Exploring the Effect of Image Enhancement Techniques on COVID-19 Detection using Chest X-rays Images


Abstract in English

The use of computer-aided diagnosis in the reliable and fast detection of coronavirus disease (COVID-19) has become a necessity to prevent the spread of the virus during the pandemic to ease the burden on the medical infrastructure. Chest X-ray (CXR) imaging has several advantages over other imaging techniques as it is cheap, easily accessible, fast and portable. This paper explores the effect of various popular image enhancement techniques and states the effect of each of them on the detection performance. We have compiled the largest X-ray dataset called COVQU-20, consisting of 18,479 normal, non-COVID lung opacity and COVID-19 CXR images. To the best of our knowledge, this is the largest public COVID positive database. Ground glass opacity is the common symptom reported in COVID-19 pneumonia patients and so a mixture of 3616 COVID-19, 6012 non-COVID lung opacity, and 8851 normal chest X-ray images were used to create this dataset.
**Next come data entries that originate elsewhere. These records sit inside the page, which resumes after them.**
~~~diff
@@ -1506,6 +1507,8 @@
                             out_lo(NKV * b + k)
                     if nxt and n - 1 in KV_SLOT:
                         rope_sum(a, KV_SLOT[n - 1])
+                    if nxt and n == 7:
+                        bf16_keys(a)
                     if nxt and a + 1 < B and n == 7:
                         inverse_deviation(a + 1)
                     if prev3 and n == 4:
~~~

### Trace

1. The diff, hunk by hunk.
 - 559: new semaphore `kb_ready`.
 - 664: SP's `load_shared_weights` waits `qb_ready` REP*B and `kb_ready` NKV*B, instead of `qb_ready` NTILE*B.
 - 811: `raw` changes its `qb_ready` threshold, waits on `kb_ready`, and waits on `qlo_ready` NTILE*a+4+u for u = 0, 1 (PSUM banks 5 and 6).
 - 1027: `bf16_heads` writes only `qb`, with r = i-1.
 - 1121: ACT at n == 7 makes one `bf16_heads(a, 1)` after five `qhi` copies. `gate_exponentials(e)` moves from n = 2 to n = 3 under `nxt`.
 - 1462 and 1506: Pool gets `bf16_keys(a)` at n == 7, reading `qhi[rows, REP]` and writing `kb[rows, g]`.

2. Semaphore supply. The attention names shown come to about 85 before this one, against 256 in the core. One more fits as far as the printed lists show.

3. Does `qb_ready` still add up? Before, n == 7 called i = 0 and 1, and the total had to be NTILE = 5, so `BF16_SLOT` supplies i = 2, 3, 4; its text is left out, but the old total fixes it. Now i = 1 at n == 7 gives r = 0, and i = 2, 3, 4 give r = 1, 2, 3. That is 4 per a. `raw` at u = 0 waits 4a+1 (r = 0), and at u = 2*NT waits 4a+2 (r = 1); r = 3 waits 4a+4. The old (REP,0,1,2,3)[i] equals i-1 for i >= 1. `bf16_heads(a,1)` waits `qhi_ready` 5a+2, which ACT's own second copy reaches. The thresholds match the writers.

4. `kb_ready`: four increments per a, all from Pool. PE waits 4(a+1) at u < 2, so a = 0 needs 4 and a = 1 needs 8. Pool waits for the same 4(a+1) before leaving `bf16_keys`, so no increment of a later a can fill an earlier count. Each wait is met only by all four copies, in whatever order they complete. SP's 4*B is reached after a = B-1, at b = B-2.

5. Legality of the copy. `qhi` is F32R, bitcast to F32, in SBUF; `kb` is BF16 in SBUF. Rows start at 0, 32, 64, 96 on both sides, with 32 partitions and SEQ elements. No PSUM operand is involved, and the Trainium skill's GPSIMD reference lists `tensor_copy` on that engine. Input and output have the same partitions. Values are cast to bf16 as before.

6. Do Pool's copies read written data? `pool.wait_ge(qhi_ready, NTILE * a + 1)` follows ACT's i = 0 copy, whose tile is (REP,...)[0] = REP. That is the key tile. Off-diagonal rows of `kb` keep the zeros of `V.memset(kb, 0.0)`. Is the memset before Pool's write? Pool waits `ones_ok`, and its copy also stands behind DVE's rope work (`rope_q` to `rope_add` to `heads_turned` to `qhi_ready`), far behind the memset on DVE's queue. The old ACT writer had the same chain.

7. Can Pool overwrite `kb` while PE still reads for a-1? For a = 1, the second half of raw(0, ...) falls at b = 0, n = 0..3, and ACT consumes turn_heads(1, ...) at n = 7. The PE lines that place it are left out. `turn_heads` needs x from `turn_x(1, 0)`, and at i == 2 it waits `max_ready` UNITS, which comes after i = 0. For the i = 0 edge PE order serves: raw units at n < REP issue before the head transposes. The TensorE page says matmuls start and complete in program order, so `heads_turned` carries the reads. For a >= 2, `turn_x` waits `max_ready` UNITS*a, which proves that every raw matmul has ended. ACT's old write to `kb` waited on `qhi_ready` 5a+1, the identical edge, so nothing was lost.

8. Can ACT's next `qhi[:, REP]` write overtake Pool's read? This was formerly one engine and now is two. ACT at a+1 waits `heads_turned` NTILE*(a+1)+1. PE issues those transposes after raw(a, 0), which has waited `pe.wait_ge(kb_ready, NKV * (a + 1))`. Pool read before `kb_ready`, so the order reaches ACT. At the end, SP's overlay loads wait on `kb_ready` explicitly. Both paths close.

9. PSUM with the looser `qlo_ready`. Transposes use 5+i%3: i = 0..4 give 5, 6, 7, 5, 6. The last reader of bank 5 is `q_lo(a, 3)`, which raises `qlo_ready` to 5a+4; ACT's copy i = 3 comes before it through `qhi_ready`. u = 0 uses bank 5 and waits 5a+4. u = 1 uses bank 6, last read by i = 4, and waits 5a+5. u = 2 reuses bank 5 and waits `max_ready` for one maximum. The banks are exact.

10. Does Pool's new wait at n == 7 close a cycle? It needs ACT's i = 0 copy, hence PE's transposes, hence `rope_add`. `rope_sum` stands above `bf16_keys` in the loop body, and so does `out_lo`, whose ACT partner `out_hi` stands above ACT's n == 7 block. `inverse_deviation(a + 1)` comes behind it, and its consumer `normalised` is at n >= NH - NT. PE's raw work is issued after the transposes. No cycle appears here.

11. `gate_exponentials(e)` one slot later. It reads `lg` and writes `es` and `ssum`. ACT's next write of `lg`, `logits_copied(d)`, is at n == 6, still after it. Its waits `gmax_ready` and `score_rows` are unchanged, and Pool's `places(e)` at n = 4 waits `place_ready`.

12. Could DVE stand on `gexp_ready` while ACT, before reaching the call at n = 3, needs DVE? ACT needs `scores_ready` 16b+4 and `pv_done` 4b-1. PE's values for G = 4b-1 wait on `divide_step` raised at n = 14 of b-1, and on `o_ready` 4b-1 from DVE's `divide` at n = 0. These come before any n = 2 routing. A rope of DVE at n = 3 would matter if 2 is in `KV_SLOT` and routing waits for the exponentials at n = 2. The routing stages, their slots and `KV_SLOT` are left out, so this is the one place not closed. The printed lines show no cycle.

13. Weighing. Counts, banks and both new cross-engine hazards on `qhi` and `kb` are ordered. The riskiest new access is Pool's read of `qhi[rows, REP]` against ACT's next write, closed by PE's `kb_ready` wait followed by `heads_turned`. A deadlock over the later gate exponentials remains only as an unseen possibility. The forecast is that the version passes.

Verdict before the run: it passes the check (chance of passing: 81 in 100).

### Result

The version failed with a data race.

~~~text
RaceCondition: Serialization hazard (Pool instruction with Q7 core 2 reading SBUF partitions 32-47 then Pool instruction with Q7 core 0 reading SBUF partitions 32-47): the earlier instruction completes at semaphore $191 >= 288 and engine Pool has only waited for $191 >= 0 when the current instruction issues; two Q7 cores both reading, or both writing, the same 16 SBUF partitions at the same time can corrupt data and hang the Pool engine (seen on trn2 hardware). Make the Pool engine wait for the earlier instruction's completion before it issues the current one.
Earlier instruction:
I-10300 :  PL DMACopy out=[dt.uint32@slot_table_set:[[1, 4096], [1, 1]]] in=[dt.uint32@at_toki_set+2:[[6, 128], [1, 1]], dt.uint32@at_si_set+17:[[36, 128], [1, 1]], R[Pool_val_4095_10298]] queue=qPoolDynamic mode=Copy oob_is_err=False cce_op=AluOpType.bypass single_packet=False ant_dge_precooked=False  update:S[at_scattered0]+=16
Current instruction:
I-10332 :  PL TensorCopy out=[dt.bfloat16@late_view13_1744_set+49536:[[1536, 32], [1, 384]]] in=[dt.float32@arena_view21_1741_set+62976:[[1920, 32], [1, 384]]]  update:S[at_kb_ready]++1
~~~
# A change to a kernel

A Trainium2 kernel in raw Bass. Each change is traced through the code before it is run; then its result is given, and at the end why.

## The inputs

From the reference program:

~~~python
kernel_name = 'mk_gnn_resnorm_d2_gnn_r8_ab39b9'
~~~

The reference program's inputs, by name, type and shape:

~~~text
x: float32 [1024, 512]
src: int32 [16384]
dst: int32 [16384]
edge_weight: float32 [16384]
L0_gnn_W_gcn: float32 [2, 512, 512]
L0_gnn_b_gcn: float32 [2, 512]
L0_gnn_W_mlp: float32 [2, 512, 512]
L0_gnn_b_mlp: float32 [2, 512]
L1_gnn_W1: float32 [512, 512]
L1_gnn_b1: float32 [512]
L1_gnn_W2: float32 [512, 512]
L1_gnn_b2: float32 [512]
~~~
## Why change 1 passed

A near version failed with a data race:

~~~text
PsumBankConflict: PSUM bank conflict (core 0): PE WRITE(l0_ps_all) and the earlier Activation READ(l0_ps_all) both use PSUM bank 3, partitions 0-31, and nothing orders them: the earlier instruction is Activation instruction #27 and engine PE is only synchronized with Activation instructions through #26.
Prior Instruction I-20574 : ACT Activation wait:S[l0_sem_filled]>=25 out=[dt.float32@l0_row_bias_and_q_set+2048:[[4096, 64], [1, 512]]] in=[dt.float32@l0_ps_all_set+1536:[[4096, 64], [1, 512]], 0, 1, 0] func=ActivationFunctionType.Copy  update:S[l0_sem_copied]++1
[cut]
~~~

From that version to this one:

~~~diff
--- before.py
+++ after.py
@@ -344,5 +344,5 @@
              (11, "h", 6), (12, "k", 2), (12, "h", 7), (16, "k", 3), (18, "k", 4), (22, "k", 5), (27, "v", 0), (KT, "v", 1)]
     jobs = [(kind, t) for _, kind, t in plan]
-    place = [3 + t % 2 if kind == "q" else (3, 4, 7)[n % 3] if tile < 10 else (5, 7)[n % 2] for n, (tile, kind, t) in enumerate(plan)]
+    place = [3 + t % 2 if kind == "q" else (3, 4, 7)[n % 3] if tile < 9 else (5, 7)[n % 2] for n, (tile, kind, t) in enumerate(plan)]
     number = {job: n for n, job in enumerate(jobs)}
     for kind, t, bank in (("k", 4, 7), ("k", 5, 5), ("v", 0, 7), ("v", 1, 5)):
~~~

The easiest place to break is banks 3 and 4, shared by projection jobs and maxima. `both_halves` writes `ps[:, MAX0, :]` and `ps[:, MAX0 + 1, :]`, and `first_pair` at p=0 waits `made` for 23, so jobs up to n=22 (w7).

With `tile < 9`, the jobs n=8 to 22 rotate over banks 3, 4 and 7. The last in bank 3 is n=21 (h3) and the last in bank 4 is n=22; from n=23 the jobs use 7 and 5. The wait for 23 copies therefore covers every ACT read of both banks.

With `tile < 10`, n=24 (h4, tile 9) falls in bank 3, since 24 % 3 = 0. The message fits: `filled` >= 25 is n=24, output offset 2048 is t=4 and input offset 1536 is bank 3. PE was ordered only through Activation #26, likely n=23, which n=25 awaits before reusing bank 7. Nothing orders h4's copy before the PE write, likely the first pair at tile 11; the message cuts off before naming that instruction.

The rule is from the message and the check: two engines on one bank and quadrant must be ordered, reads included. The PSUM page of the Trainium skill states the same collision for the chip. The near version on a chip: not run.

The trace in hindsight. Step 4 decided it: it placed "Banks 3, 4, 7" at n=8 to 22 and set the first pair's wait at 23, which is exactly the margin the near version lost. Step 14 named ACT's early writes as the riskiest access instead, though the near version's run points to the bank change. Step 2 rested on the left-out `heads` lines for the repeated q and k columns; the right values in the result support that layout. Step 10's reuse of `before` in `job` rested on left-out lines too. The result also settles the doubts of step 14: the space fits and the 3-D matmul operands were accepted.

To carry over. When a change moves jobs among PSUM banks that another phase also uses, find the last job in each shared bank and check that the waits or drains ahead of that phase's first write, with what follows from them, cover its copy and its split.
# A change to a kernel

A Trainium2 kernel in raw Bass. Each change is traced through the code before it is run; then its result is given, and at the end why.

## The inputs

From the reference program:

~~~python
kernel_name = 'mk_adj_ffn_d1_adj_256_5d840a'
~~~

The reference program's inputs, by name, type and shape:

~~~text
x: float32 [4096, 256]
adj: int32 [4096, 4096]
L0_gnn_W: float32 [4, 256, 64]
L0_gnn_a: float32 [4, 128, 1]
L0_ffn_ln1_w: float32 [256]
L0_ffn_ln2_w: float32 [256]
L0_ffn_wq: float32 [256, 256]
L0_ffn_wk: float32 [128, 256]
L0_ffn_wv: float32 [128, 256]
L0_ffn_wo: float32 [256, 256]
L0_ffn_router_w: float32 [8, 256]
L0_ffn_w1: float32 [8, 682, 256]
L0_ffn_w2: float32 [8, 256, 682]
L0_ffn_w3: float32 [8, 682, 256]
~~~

Five different image enhancement techniques: histogram equalization, contrast limited adaptive histogram equalization, image complement, gamma correction, and Balance Contrast Enhancement Technique were used to improve COVID-19 detection accuracy. Six different Convolutional Neural Networks (CNNs) were investigated in this study. Gamma correction technique outperforms other enhancement techniques in detecting COVID-19 from standard and segmented lung CXR images. The accuracy, precision, sensitivity, f1-score, and specificity in the detection of COVID-19 with gamma correction on CXR images were 96.29%, 96.28%, 96.29%, 96.28% and 96.27% respectively. The accuracy, precision, sensitivity, F1-score, and specificity were 95.11 %, 94.55 %, 94.56 %, 94.53 % and 95.59 % respectively for segmented lung images. The proposed approach with very high and comparable performance will boost the fast and robust COVID-19 detection using chest X-ray images.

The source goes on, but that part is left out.